Scientists in New Zealand have uncovered what they believe are the fossilized remains of a giant penguin nearly the size of an adult human.

The discovery, published this week in Alcheringa: An Australasian Journal of Palaeontology, shows the penguin stood about 1.6-metres tall and weighed 80 kilograms, significantly larger than the modern Emperor penguin.  

“Most people wouldn’t recognize the animal we described as being a penguin,” Paul Scofield, a senior curator at the Canterbury Museum, told CTV News Channel from Christchurch, N.Z.

“It had a very, very long bill like a heron or a cormorant and it also had a long tail. It couldn’t fly, but it wasn’t far from its flying ancestors and it probably had a small bent wing, rather than a flipper.”

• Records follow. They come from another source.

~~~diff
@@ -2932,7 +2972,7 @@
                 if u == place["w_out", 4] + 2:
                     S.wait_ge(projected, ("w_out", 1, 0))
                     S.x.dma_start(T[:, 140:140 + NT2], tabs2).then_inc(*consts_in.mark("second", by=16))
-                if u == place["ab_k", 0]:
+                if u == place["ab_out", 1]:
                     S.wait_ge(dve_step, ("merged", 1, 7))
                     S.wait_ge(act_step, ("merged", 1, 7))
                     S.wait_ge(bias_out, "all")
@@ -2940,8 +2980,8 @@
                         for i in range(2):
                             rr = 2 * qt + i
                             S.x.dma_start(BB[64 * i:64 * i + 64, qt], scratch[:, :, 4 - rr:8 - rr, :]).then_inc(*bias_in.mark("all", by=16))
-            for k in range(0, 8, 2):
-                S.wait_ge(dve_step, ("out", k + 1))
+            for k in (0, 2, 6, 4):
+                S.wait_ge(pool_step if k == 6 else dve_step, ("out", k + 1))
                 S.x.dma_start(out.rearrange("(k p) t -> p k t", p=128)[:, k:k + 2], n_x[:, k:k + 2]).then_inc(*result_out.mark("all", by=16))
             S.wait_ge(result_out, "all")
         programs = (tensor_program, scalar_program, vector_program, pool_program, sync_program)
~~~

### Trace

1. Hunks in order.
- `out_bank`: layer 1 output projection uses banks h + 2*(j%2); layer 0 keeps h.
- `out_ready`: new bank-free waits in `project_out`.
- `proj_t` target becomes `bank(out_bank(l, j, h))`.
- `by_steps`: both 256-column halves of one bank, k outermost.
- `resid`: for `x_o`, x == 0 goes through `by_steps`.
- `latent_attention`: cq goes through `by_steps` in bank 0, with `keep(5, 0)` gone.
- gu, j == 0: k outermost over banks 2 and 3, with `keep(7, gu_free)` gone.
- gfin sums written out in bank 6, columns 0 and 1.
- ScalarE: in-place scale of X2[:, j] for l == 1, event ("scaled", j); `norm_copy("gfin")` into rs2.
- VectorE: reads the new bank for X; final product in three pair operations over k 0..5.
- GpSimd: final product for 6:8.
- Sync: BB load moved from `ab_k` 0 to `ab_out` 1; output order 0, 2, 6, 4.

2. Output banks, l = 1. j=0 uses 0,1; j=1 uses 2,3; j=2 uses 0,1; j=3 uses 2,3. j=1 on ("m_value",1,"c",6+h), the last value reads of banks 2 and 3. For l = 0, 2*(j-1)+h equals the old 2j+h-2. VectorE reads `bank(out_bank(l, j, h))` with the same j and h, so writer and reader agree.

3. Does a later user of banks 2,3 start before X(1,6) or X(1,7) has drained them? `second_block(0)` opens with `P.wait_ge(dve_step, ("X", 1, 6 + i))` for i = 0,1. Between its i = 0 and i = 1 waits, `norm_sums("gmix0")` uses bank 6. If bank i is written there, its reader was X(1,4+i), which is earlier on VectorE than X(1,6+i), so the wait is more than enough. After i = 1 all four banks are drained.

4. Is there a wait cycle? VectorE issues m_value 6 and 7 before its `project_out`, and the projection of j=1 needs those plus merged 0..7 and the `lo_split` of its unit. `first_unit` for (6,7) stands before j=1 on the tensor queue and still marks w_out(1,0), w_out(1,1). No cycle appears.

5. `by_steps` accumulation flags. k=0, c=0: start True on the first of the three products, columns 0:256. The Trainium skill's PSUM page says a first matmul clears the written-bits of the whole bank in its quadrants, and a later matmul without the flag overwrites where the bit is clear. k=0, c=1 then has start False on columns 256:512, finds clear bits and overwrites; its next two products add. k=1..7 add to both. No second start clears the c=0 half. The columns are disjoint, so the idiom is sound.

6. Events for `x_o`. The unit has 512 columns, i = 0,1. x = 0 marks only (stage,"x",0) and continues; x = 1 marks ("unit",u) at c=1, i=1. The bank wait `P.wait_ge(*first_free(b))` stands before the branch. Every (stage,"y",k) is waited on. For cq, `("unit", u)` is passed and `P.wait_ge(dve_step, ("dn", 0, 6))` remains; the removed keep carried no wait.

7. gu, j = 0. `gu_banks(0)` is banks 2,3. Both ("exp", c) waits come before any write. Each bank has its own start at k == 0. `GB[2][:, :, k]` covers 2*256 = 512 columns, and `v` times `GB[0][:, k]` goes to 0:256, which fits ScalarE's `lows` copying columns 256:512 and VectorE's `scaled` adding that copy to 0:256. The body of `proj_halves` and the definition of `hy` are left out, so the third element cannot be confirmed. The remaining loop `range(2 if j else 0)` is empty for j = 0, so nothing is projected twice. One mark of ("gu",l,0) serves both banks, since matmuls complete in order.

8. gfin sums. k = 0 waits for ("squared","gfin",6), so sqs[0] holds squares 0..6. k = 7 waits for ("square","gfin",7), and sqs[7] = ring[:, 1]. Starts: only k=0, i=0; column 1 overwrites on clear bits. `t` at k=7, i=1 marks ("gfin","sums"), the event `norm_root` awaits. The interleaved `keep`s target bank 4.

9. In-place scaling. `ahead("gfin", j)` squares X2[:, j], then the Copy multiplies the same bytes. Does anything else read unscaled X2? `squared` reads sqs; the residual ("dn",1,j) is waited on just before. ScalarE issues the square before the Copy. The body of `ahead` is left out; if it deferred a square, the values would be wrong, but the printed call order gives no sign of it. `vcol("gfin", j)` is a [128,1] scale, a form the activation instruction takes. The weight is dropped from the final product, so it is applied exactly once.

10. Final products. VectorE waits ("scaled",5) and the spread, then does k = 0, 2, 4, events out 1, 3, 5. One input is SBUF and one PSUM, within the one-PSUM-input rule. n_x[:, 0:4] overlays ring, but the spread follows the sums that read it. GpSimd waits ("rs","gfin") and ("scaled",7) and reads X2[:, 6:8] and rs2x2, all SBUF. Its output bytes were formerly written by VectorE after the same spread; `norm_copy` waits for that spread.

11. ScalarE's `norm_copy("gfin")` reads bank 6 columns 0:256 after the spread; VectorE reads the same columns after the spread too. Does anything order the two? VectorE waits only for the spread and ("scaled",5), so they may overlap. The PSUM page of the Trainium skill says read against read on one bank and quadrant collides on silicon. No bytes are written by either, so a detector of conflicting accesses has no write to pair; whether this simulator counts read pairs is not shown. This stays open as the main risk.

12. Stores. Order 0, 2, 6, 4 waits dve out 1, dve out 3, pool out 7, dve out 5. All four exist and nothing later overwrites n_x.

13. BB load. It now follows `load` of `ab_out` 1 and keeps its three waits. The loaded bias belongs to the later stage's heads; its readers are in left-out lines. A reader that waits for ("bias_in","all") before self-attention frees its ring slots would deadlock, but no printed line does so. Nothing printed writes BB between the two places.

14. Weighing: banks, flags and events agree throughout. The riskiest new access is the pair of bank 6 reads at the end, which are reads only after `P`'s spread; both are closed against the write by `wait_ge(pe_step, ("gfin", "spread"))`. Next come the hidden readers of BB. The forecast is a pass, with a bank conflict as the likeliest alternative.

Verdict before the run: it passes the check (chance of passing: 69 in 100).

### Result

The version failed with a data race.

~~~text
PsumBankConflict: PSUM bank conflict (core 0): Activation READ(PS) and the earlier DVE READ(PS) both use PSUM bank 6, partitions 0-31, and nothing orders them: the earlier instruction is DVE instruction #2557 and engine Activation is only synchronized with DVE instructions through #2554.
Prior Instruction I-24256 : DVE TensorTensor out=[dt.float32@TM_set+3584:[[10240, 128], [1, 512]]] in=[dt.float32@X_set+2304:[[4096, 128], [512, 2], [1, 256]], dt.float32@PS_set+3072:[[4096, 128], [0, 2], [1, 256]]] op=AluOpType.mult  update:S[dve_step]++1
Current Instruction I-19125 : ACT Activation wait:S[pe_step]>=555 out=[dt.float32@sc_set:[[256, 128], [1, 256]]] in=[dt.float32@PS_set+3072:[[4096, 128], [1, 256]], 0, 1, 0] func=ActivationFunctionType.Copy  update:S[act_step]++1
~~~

The researchers say the "crossvallia waiparensis,” as it’s been named, roamed the South Island of New Zealand between 56 and 66 million years ago.

An amateur fossil hunter found the leg bones of the penguin about a year ago, but it is just now being confirmed as a new species. This is the second giant penguin fossil to be found in New Zealand.

“It takes quite a while when you’ve got an unknown animal right in front of you to actually work out what it is,” Scofield said.

This discovery comes just a week after researchers discovered the fossil of a giant parrot in New Zealand. The “Heracles inexpectatus” grew to about twice the size of the New Zealand kakapo, the largest parrot species currently on Earth. 

The island of New Zealand was also once the home of a giant flightless bird known as the moa and a giant eagle with a three-metre wingspan.

“It’s part of an ongoing realization about how bizarre prehistory New Zealand actually was,” Schofield said. “We now know that there was a whole suite of these giant animals living in New Zealand.”

The researchers believe there are two explanations for why these giant birds are no longer around and the first has to do with how New Zealand had a more tropical climate millions of years ago, but has since cooled down.

“These large animals probably couldn’t have survived in such a cool climate and it’s also quite probable that the rise of the sea mammals -- whales and dolphins -- out-competed the giant avian predators,” Scofield said.